Leniel Maccaferri's blog: Top-Down approach in distributed databases

A distributed database is formed by a collection of multiple databases logically interrelated in a computer network.

The top-down approach when used in distributed databases correlates a series of stages for the construction of a distributed database project beginning from the ground and is employed in homogeneous systems. The emphasis in the case of distributed databases is given to the data distribution project.

This post presents the stages of the top-down approach by means of a a schema, which gives a macro vision of the process. After that the inherent details of each process’s stage are described.

Top-Down approach
The top-down approach is employed in different computer areas. In distributed databases it correlates a series of stages to the construction of a distributed databases project beginning from the ground and is employed in homogeneous systems [1].

The top-down approach is the more usual given the fact that in the majority of the cases there isn’t a distributed database already implemented. If there is a system already established another approach called bottom-up is used.

The picture bellow shows the stages of the top-down approach employed in distributed databases:

As can be seen, in yellow are the traditional stages of the top-down model: requirements analysis, conceptual project, logical e physical project. In red is the distribution project stage that is specific in distributed databases. Note that the physical project in this case is implemented after the distribution project.

The following sections describe the stages of the top-down approach in distributed databases.

Requirements analysis
In this stage takes place the collect of information about the data, and its restrictions and relationships within the organization. The requirements analysis is realized through meetings with the users where is observed how the organization operates. In the end of the analysis a document with the requirements specification is generated.

Conceptual project
In this stage takes place the modeling of the data and its relationships independently of the structure of representation regarding the distributed database system DDS (conceptual modeling). The conceptual project is realized through the analysis of the requirements specification. In the end of the conceptual project a conceptual schema (diagram) with the correct data integrity restrictions is obtained.

Logical project
In this stage takes place the conversion of the conceptual project to the representing schema of a DDS (logical schema). The logical project is realized through the application of conversion rules, translation to the relational model of the distributed database. In the end of the logical project a logical schema with tables, stored procedures, views, access authorizations, etc. is obtained.

Distribution project
In this stage is taken the decision of how the data and programs must be allocated, fragmented through the nodes of the computer network. In some cases the network itself is designed and built to satisfy the necessities of the distributed database project. This stage is considered the most critical in the project of a distributed database.

Physical project
In this stage the logical schema is defined in a DDS suitable to the data model. The physical project is realized by means of SQL instructions. The result is a physical schema in concordance with the established in the distribution project. After finishing the physical project of each node of the computer network the distributed database is ready for use. A monitoring process is initialized and aims to discover possible errors. Such errors are the system feedback and are sent to the people responsible for the construction of the distributed database.

Conclusion
At the beginning of a distributed database project it’s extremely important to assess the organizational environment of the company that holds the data. Obviously when the company doesn’t have a distributed database back-end and legacy systems, the top-down construction approach will be necessarily employed.

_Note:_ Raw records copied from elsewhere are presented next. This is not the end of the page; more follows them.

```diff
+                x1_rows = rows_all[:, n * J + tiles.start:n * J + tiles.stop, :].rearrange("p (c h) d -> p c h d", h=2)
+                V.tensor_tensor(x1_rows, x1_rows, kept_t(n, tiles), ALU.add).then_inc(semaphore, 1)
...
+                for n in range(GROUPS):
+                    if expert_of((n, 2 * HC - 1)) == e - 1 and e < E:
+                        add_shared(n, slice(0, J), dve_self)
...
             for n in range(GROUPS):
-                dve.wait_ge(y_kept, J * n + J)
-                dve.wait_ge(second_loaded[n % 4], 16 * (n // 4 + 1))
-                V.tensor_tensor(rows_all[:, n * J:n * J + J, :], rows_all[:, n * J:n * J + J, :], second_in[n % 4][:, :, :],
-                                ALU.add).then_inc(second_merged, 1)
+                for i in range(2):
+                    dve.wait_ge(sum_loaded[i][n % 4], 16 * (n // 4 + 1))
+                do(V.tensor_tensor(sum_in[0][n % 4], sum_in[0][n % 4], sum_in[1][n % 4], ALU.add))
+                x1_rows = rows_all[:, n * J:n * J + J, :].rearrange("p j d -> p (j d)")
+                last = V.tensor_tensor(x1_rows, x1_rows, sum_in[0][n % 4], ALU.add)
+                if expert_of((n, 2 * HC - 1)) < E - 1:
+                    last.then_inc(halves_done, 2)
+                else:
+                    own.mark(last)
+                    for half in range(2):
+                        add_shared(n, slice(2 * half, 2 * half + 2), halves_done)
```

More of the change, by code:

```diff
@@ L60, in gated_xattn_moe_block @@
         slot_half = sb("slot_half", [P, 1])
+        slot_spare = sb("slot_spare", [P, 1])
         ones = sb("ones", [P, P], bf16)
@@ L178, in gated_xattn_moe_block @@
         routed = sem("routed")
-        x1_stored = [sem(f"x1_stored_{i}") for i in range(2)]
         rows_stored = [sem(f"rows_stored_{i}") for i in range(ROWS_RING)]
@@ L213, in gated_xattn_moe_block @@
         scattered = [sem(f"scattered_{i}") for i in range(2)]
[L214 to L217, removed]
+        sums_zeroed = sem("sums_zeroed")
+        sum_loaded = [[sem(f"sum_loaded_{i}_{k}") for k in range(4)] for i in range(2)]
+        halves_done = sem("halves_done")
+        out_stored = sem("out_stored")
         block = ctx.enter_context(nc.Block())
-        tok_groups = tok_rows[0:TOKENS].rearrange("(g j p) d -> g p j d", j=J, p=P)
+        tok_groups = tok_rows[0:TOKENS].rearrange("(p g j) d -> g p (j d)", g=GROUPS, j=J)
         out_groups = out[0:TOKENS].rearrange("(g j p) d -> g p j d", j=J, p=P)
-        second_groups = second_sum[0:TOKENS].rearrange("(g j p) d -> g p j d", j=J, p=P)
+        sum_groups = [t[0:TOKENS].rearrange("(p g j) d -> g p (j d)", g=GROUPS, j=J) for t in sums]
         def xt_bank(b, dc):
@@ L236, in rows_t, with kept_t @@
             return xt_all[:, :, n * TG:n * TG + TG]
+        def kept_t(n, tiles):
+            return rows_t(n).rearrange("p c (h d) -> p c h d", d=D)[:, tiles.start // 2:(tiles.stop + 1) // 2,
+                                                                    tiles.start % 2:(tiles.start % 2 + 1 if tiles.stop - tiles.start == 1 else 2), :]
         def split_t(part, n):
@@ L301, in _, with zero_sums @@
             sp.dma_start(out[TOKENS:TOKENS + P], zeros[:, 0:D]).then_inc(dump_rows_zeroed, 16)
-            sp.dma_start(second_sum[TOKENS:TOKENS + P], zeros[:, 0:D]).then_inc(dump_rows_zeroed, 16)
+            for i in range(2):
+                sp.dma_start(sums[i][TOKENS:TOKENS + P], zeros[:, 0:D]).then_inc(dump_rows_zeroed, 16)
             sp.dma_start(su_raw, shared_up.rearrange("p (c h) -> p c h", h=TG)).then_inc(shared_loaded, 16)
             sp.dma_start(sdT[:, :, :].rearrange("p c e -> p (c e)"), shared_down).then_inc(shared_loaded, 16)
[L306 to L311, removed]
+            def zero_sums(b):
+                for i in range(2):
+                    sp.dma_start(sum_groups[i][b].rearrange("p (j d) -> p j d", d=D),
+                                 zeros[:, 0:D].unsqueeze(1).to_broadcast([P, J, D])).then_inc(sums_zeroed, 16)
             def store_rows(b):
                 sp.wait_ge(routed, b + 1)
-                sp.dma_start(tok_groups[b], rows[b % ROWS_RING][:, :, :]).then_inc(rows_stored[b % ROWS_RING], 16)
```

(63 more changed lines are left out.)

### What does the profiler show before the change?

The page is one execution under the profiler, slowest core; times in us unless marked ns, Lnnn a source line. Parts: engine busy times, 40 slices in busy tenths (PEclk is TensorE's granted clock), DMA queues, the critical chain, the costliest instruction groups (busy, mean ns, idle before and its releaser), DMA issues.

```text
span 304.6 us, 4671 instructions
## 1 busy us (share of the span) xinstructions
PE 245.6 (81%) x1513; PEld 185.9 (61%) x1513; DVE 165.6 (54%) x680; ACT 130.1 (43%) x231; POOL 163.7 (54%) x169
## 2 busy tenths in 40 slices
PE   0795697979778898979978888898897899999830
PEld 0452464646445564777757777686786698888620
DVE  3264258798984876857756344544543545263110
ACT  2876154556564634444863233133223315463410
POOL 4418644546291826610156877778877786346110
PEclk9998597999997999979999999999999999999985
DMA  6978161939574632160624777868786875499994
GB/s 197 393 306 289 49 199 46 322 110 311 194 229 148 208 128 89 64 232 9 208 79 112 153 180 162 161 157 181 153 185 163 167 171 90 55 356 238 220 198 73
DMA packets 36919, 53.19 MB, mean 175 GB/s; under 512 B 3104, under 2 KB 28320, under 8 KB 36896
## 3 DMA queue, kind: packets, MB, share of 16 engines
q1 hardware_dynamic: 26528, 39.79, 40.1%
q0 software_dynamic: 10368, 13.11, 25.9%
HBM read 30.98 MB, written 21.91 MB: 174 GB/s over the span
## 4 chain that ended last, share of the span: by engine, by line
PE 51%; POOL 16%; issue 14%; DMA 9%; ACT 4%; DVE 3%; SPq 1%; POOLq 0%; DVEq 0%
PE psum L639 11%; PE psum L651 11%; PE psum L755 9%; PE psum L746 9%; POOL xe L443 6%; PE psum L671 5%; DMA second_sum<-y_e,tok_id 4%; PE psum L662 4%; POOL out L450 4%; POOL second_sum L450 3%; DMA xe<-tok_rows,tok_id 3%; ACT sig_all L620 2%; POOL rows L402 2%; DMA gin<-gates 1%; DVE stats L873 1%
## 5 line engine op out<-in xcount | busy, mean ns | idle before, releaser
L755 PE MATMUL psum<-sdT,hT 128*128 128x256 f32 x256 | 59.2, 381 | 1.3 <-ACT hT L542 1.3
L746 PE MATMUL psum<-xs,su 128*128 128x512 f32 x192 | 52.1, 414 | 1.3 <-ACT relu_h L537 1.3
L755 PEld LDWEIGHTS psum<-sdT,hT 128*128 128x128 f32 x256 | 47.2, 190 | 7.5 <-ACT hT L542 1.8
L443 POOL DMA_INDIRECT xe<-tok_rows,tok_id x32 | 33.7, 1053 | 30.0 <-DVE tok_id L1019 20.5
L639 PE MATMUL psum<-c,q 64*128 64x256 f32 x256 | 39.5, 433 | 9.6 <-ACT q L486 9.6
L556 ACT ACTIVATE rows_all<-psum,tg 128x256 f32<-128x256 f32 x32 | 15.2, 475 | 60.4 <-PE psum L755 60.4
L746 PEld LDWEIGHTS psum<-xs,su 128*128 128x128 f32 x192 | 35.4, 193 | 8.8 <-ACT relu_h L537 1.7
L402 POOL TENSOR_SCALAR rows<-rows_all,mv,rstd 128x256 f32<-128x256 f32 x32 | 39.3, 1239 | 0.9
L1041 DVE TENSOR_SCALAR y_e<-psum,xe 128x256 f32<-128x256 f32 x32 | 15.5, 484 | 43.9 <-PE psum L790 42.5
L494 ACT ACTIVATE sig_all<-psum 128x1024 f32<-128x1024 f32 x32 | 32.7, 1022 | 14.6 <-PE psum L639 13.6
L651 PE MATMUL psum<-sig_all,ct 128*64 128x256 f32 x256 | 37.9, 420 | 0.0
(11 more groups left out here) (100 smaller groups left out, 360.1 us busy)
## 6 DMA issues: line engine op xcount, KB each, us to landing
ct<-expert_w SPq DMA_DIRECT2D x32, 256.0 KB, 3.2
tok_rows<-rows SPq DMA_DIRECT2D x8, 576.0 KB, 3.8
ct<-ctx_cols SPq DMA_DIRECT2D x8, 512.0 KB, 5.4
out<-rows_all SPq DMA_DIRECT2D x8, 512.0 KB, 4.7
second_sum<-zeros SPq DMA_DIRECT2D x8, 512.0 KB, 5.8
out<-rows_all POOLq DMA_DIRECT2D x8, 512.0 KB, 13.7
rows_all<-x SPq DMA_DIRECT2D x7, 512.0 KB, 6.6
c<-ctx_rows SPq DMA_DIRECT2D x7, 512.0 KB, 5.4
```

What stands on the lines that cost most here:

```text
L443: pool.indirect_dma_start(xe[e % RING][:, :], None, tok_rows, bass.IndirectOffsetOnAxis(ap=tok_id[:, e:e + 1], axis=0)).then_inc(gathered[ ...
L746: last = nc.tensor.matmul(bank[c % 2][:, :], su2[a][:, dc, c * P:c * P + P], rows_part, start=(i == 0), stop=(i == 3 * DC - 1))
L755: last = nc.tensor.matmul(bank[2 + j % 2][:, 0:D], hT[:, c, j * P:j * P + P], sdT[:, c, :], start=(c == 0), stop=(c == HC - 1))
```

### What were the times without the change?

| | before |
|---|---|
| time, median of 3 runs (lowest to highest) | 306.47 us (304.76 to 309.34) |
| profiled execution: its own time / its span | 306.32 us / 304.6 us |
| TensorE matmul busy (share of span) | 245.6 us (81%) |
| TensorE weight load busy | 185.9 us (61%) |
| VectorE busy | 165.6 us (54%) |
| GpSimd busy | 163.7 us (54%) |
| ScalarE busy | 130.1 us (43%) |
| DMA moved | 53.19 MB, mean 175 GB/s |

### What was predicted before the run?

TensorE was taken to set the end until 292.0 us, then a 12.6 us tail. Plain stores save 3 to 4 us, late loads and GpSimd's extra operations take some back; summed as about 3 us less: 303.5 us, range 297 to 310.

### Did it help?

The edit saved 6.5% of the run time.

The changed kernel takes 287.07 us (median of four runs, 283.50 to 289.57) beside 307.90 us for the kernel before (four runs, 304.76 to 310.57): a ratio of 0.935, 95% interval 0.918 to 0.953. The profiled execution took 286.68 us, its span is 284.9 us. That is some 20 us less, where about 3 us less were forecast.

As a macro overview it’s possible to infer that in the first stage a document with the requirements is generated and after that the logical and conceptual projects start. Logical and physical schemas start to be generated. With the logical and physical schemas already defined the distribution project starts and this is the most complex. After the definition of the local schema of each node of the computer network, the implementation of the local physical schema starts. At this point each network node is given the responsibility for determined tasks of the company. This means that some objects (views, stored procedures, etc.) of the database are created specifically according to each physical local schema. In the last level is the distributed database monitoring process, which helps in the discovering of bugs and propitiates at the same time the possibility of correction forwarding the bugs to the superior levels.

The top-down approach aims to structure the creation process of a distributed database. Defining and separating the construction stages in a correct manner, the database architects and other people involved in the construction of a distributed database will have more chances of achieving success in a given project. It’ll only happen if the stages are accomplished with strictness and in the established order.

References
[1] Ozsu, M. Tamer e Valduriez, Patrick. Principles of Distributed Database Systems. 2nd Edition. Upper Saddle River : Prentice Hall, 1999.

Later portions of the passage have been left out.